What you have to do: Keep only the lines of the data below that contain "every", and copy them.
┌──
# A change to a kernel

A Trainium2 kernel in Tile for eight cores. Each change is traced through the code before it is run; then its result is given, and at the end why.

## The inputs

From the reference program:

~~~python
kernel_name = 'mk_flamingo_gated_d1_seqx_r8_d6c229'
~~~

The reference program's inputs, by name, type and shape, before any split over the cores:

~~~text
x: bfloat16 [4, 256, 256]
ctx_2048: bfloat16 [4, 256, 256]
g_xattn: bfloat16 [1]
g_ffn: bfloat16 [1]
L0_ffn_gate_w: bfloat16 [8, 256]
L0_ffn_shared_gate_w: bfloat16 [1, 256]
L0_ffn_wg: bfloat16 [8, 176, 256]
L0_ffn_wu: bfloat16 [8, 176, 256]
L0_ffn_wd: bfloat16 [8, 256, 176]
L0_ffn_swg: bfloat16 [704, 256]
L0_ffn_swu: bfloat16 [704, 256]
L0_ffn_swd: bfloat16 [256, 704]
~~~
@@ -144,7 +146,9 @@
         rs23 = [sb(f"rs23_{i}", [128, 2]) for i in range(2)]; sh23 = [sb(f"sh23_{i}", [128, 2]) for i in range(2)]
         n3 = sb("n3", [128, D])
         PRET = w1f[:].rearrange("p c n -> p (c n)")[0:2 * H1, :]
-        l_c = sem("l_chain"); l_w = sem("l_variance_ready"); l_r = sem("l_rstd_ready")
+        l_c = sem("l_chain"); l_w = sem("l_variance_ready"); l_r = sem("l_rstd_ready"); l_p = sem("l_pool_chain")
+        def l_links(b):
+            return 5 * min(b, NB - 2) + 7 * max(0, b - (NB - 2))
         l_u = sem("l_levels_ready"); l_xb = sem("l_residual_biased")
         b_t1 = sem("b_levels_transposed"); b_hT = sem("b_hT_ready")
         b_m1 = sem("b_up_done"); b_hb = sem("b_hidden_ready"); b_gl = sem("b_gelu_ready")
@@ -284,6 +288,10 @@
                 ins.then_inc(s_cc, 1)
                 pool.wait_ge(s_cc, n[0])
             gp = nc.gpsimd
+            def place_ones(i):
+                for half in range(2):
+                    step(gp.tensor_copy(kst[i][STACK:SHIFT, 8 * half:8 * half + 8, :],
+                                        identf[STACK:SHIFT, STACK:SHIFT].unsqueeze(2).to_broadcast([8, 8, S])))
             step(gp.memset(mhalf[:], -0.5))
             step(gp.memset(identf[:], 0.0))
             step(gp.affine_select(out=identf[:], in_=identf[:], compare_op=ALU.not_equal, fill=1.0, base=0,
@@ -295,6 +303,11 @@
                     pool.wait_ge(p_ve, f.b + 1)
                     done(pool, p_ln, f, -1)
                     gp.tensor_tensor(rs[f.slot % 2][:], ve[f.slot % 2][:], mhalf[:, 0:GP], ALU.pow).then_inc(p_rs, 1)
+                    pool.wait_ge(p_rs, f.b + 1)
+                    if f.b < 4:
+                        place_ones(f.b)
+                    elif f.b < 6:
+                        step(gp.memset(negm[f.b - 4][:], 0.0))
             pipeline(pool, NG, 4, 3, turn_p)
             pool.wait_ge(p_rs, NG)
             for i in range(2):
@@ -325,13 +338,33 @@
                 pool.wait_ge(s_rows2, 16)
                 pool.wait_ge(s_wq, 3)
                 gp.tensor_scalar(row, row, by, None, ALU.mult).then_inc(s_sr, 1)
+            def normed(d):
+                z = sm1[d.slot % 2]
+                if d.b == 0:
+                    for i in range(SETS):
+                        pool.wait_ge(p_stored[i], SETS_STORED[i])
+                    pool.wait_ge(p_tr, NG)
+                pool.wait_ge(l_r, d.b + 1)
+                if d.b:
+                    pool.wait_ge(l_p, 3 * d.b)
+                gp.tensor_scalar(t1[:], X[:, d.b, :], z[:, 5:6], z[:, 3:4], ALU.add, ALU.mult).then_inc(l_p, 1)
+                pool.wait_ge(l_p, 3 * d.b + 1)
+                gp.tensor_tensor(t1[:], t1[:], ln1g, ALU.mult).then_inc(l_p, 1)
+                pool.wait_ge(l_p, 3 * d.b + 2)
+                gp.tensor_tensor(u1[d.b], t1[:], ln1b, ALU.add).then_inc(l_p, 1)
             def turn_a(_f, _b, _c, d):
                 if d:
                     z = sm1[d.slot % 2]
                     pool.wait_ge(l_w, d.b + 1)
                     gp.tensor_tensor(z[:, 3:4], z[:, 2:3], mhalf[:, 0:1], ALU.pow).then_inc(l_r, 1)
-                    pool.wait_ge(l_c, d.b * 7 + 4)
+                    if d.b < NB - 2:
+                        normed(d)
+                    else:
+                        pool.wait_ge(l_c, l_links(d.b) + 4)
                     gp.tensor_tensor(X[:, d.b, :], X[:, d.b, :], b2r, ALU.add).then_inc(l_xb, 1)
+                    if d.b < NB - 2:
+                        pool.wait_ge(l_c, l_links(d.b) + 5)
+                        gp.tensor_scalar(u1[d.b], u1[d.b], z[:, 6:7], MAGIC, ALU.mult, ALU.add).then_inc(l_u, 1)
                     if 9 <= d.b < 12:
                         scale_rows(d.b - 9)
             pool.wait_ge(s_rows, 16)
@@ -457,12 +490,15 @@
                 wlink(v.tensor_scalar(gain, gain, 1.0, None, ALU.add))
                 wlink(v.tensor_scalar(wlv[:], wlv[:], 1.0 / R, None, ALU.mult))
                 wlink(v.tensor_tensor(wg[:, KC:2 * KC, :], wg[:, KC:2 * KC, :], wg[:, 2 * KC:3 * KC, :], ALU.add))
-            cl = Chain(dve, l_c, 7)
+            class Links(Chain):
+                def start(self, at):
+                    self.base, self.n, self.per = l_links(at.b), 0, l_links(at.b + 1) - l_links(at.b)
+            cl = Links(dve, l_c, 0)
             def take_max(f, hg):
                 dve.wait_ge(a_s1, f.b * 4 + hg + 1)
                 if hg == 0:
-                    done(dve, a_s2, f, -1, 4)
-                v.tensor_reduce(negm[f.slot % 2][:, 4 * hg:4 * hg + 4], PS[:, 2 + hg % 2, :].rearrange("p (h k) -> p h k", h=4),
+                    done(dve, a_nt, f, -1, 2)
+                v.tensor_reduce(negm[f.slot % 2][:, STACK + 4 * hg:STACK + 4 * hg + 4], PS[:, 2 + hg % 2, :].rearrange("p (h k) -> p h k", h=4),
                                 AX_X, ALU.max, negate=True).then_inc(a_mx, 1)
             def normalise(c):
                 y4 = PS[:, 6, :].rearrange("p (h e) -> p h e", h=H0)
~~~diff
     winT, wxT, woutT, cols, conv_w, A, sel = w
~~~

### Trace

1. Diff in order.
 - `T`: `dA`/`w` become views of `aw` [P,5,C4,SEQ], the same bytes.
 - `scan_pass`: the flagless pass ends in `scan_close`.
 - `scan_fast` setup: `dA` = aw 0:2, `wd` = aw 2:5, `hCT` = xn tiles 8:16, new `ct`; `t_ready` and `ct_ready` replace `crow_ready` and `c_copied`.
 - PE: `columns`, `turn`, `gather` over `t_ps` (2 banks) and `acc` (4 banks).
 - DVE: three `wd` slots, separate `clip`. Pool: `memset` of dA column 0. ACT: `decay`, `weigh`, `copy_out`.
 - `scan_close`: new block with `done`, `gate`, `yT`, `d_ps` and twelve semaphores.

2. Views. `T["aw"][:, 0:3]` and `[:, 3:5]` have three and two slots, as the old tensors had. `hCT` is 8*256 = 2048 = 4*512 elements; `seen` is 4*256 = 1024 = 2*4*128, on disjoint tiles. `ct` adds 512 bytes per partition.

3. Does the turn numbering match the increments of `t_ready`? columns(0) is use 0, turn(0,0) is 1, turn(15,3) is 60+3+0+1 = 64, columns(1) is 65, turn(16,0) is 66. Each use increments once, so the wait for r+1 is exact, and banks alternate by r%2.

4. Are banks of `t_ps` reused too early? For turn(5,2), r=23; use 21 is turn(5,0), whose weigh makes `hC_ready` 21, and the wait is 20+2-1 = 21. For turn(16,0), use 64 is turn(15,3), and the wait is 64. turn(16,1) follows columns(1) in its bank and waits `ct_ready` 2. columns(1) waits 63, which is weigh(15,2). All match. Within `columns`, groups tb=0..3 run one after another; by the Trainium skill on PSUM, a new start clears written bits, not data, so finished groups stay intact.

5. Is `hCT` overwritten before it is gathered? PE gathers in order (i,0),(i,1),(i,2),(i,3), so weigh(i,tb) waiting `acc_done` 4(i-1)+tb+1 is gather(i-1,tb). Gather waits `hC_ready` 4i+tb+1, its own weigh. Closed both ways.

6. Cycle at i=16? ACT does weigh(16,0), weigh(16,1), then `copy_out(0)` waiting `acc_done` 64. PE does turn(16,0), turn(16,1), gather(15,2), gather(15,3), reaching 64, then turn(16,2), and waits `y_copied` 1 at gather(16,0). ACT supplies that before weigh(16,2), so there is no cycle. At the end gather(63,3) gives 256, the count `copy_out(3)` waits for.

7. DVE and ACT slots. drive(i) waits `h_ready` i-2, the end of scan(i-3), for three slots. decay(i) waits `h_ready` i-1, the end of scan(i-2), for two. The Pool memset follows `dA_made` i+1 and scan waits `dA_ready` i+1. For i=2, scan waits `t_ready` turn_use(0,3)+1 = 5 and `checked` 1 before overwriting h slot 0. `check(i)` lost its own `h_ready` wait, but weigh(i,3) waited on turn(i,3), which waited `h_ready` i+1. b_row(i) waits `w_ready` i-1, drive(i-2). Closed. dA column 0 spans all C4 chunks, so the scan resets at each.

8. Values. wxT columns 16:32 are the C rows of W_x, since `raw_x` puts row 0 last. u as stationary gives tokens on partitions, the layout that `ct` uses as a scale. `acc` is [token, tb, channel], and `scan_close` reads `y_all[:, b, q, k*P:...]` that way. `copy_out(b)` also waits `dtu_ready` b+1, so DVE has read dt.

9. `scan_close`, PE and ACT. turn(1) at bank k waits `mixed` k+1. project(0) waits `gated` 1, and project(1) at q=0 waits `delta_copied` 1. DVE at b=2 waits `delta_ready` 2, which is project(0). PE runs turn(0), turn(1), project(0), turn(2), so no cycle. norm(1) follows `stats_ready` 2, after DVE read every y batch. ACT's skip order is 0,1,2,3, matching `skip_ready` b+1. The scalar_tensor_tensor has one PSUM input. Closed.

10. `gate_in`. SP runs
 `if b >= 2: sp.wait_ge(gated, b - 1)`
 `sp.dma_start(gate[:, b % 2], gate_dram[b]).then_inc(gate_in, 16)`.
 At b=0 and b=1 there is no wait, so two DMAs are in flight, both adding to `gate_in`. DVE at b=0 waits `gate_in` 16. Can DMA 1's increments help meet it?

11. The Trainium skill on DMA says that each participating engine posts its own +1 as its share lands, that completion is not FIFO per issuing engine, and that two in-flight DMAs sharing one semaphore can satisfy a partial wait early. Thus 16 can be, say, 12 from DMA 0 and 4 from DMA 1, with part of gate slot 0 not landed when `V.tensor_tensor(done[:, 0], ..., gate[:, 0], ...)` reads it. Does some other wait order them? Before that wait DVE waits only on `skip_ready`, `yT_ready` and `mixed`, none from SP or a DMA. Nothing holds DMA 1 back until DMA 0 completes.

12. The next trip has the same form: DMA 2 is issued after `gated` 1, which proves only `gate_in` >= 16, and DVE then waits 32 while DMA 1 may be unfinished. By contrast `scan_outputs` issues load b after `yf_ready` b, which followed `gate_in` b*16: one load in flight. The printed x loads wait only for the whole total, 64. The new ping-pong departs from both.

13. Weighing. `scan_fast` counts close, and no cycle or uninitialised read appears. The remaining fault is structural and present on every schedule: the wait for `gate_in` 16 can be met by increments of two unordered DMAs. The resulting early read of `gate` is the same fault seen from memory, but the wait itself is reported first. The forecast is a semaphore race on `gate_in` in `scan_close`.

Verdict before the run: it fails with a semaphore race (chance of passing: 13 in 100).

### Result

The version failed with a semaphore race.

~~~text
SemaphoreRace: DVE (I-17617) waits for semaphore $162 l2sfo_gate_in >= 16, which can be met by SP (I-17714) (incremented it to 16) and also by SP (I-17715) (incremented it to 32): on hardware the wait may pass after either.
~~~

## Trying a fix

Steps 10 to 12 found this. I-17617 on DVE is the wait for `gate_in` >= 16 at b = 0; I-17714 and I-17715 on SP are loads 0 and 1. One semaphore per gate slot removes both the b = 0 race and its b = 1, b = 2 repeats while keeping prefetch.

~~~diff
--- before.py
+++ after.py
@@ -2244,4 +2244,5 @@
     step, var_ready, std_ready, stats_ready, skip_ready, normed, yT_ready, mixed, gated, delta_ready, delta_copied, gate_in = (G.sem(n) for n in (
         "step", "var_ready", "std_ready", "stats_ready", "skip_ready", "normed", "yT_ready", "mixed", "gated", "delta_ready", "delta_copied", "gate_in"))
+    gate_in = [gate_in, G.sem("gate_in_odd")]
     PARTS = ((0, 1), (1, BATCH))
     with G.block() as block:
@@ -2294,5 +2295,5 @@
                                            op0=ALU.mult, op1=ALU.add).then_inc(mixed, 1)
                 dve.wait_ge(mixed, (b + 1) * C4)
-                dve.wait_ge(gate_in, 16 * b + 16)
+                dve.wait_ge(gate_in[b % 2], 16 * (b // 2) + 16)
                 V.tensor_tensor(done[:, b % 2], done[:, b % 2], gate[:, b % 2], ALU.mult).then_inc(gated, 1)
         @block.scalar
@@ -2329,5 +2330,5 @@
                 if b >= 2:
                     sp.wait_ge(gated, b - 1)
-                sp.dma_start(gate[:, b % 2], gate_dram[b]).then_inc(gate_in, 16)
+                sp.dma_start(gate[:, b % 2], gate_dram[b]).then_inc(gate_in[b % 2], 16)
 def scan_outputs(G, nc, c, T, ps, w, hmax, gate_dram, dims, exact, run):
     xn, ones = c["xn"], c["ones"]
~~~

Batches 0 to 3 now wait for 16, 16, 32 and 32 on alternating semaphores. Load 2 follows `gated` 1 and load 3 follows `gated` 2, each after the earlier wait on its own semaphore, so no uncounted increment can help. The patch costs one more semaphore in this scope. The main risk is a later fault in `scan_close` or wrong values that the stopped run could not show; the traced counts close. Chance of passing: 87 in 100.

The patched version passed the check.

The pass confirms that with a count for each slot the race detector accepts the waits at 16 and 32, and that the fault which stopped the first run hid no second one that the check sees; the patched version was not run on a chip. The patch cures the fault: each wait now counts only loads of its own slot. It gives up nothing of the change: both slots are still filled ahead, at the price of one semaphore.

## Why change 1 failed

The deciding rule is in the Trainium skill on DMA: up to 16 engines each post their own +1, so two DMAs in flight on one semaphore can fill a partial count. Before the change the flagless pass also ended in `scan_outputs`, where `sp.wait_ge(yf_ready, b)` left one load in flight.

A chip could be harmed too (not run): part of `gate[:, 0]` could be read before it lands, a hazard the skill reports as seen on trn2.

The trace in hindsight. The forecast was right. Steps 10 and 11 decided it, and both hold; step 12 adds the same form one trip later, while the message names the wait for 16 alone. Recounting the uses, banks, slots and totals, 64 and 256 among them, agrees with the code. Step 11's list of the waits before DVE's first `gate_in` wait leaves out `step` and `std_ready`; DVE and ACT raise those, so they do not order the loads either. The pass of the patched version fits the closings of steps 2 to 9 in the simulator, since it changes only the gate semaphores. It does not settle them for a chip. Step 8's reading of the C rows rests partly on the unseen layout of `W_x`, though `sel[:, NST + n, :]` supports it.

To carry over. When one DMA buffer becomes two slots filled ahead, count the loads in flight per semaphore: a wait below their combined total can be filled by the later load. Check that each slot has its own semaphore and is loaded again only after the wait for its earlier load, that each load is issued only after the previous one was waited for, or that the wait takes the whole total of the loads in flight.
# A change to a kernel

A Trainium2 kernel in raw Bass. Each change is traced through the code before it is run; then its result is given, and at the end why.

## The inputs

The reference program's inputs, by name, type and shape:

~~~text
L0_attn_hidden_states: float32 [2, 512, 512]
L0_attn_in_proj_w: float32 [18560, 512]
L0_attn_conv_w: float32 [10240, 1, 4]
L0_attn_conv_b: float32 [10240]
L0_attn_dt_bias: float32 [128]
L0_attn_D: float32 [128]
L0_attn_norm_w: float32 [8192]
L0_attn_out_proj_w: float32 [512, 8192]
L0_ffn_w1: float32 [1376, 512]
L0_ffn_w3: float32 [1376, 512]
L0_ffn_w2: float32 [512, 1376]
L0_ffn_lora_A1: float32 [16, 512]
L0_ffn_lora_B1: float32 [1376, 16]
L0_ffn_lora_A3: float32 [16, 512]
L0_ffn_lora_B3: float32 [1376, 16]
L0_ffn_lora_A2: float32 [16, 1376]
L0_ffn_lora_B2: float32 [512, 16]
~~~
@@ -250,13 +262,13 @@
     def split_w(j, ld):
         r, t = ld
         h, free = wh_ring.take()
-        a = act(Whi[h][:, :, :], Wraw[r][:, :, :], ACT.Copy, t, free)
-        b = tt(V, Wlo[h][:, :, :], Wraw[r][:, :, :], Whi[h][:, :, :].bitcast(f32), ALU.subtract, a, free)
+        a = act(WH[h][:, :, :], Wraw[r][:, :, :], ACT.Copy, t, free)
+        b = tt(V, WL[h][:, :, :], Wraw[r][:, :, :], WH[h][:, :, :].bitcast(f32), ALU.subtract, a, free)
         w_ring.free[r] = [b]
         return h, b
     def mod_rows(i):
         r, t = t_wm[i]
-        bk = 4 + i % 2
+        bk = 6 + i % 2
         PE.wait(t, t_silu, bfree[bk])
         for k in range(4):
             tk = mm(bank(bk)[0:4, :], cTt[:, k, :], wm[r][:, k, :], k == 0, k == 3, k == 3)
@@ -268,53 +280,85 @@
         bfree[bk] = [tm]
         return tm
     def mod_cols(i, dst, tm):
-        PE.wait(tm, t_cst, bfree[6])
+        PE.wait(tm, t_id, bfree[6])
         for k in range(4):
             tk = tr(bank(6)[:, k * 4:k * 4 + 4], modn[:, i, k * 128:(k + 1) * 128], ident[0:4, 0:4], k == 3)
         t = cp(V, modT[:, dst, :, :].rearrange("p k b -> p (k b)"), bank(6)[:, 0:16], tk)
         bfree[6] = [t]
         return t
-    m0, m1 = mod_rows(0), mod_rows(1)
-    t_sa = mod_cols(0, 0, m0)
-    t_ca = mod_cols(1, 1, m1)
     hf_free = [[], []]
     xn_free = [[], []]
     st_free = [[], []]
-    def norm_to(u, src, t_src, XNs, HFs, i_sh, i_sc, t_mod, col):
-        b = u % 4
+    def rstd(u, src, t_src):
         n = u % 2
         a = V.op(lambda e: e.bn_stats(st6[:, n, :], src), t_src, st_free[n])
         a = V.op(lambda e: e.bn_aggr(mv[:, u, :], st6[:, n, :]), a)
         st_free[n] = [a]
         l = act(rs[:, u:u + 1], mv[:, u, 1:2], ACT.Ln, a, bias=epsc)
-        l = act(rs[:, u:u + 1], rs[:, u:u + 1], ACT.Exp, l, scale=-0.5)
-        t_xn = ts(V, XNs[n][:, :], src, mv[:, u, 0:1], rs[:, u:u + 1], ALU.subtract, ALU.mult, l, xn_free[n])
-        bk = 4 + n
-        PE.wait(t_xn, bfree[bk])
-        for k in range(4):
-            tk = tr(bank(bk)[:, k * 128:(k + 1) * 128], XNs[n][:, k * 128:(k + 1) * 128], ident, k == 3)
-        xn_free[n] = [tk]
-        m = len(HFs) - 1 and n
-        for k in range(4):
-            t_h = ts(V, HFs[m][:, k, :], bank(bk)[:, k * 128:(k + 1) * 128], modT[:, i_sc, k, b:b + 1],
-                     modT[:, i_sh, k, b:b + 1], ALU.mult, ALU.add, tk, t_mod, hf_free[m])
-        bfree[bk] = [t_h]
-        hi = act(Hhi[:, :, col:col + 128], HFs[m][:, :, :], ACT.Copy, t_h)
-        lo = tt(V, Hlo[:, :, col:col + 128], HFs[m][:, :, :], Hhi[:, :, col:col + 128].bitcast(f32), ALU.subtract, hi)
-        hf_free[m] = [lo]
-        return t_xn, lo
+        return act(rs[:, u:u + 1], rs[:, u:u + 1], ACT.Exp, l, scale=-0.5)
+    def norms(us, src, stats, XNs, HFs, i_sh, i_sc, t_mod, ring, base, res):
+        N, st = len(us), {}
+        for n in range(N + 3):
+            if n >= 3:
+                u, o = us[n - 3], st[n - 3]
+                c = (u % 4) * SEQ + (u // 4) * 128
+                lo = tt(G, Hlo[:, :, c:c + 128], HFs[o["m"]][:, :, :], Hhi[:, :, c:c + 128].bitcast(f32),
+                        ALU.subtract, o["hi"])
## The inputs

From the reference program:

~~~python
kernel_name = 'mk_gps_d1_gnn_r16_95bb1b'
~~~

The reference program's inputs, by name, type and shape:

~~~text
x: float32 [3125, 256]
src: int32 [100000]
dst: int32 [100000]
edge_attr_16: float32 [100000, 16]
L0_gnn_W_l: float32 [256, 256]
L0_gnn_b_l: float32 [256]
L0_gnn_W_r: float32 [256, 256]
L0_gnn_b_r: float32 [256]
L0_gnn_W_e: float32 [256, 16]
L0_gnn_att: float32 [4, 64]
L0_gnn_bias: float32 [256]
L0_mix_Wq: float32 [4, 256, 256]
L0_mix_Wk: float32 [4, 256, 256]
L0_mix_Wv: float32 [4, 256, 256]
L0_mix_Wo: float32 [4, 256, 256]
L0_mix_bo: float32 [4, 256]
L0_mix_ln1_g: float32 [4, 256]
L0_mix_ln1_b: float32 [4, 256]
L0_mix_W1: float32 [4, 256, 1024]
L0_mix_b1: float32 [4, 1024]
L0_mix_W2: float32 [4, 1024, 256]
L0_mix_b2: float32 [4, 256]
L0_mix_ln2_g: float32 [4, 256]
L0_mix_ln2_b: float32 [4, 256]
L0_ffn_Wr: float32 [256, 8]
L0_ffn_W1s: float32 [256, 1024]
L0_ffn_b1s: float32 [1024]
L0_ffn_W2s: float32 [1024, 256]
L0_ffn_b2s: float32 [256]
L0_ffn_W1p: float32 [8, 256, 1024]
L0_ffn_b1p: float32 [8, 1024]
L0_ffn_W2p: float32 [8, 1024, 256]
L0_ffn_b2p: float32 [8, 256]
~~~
└──
Finished exercise:
9. `scan_close`, PE and ACT. turn(1) at bank k waits `mixed` k+1. project(0) waits `gated` 1, and project(1) at q=0 waits `delta_copied` 1. DVE at b=2 waits `delta_ready` 2, which is project(0). PE runs turn(0), turn(1), project(0), turn(2), so no cycle. norm(1) follows `stats_ready` 2, after DVE read every y batch. ACT's skip order is 0,1,2,3, matching `skip_ready` b+1. The scalar_tensor_tensor has one PSUM input. Closed.
13. Weighing. `scan_fast` counts close, and no cycle or uninitialised read appears. The remaining fault is structural and present on every schedule: the wait for `gate_in` 16 can be met by increments of two unordered DMAs. The resulting early read of `gate` is the same fault seen from memory, but the wait itself is reported first. The forecast is a semaphore race on `gate_in` in `scan_close`.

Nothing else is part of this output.